Current Home Office guidance does in fact place clear restrictions on the use of force on pregnant women and children. However, this policy was withdrawn for a period and was reinstated only following legal action. In practice, Medical Justice still sees disturbing evidence of the misuse of force in both detention and removals. It also quotes His Majesty’s Chief Inspector of Prisons’ recent report on short-term holding facilities, which gave examples of what it described as disproportionate, unacceptable and inappropriate use of restraint, including handcuffs on children. In his report published yesterday, he noted, depressingly, that:
“Across all three sites we saw no evidence of scrutiny or governance of the use of force or of lessons learned from poor practice”.
Home Office policy states that force should be used on children and young people only where it is necessary to prevent harm to the child or any individual present. Can the Minister give a commitment that this will continue to be policy? I ask because the fact sheet on the Bill and children suggests that force might be used on children if completely necessary, rather than only to prevent harm. Moreover, the fact sheet goes on to state:
“Using force on children in family groups may unfortunately be necessary if a family is resisting removal”.
But the use of force on a child to effect removal is not currently allowed. Will the Minister please explain why it will now be deemed acceptable to use force against children in circumstances where it has not previously been allowed under Home Office policy? This amendment simply puts into the law what is already supposed to be part of government policy, thereby creating a more
robust statutory protection for two particularly vulnerable groups. I hope, therefore, that the Government will accept it.

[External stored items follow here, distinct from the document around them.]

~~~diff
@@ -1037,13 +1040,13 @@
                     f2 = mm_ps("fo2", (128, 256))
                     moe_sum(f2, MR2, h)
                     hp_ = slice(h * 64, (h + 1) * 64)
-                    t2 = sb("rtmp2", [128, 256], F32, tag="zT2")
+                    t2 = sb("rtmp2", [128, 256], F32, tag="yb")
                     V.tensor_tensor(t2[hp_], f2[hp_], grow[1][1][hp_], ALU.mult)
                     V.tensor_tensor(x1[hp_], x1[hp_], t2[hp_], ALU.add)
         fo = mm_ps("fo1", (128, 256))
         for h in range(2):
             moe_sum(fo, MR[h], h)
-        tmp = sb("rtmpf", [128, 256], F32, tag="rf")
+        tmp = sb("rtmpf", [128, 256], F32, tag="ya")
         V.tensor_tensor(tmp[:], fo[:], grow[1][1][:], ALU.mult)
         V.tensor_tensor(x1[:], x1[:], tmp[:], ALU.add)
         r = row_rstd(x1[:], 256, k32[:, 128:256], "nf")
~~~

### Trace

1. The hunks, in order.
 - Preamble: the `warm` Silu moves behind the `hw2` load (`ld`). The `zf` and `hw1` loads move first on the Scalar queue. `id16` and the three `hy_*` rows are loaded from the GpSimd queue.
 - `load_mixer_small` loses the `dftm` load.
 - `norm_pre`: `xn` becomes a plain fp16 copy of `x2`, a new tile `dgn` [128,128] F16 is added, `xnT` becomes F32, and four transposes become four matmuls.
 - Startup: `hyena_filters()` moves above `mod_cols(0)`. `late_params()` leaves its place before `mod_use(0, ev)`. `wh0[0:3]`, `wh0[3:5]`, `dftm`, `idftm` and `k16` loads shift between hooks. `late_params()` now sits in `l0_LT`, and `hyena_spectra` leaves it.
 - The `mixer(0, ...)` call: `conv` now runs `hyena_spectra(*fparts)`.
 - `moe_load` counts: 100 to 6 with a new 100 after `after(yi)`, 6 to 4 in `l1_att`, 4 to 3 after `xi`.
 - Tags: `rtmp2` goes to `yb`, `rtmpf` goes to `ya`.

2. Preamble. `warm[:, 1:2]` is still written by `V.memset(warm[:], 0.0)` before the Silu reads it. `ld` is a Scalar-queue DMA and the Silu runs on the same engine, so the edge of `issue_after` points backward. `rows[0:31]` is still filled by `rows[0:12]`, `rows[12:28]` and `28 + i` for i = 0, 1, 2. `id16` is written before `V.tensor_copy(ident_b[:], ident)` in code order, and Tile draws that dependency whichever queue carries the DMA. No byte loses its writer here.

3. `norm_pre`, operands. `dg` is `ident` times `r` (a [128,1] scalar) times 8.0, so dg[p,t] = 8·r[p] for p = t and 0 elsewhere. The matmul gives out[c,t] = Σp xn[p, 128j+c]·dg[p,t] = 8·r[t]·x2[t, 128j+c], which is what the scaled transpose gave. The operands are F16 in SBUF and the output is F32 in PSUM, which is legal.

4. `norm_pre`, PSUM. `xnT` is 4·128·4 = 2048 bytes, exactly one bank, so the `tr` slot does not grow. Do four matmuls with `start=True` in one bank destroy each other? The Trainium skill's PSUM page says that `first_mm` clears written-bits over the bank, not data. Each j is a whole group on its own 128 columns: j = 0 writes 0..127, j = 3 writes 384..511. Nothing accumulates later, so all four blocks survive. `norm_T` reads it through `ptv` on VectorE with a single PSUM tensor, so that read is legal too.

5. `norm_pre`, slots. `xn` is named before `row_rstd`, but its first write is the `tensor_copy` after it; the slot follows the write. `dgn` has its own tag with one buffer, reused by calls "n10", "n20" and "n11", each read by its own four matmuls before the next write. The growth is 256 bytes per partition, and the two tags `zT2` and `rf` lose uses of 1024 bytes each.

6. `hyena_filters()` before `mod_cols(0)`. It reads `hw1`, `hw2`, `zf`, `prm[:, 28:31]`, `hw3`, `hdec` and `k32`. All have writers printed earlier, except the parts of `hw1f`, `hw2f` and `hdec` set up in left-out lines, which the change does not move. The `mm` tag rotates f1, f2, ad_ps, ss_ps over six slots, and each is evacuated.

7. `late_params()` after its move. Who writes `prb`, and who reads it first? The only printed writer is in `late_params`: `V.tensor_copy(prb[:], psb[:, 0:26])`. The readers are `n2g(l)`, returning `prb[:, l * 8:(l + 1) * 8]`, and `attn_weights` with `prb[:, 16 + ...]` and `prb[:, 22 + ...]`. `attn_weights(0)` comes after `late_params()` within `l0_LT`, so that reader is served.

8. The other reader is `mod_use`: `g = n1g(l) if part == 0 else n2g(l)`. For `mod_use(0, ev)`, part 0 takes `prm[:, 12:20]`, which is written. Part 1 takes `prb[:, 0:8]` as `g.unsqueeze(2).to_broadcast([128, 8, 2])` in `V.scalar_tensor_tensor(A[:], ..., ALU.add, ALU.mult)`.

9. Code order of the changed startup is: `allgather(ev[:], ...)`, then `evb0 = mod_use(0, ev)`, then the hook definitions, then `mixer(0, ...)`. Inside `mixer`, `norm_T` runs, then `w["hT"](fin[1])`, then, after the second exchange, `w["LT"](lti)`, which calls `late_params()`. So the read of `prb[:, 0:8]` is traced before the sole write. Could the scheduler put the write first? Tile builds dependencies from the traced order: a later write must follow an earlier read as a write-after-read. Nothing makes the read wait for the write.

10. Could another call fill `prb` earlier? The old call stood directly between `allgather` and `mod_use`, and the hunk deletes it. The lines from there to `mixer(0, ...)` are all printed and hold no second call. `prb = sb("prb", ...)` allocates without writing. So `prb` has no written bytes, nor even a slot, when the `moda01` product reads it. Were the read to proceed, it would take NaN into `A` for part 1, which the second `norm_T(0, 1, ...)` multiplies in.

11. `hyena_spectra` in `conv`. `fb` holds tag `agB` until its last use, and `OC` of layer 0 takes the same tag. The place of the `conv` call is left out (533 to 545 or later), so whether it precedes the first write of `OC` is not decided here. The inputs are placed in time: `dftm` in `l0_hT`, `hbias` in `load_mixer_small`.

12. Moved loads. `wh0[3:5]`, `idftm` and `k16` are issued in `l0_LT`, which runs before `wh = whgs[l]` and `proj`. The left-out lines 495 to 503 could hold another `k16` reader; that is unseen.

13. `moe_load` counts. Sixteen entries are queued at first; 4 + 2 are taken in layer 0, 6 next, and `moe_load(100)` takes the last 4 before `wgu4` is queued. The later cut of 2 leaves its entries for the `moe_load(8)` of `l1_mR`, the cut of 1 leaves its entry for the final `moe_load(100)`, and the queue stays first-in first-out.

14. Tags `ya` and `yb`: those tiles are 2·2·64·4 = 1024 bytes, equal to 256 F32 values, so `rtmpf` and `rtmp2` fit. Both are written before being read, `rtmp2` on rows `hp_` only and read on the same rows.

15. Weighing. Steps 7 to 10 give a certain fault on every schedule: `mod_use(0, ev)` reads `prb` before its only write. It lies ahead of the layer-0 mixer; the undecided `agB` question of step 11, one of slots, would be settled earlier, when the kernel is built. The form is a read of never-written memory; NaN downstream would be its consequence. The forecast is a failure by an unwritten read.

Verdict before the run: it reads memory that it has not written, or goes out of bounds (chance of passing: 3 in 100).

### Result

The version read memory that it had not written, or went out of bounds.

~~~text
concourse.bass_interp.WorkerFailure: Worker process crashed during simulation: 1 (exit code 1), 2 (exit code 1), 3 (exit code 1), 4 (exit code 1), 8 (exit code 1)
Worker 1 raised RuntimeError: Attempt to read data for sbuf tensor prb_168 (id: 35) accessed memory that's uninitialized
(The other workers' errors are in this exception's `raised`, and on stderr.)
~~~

Returning to Amendment 68, I fear that the Government’s obsession with deterrence, such that they intend to make life as grim as possible for all those who seek asylum in the UK through irregular means—not just small boats—regardless of vulnerability, means that they have lost all sight of humanity. I implore the Minister to think again and accept what is really a very small amendment but one that could make all the difference to the lives of pregnant women and their unborn children. I beg to move.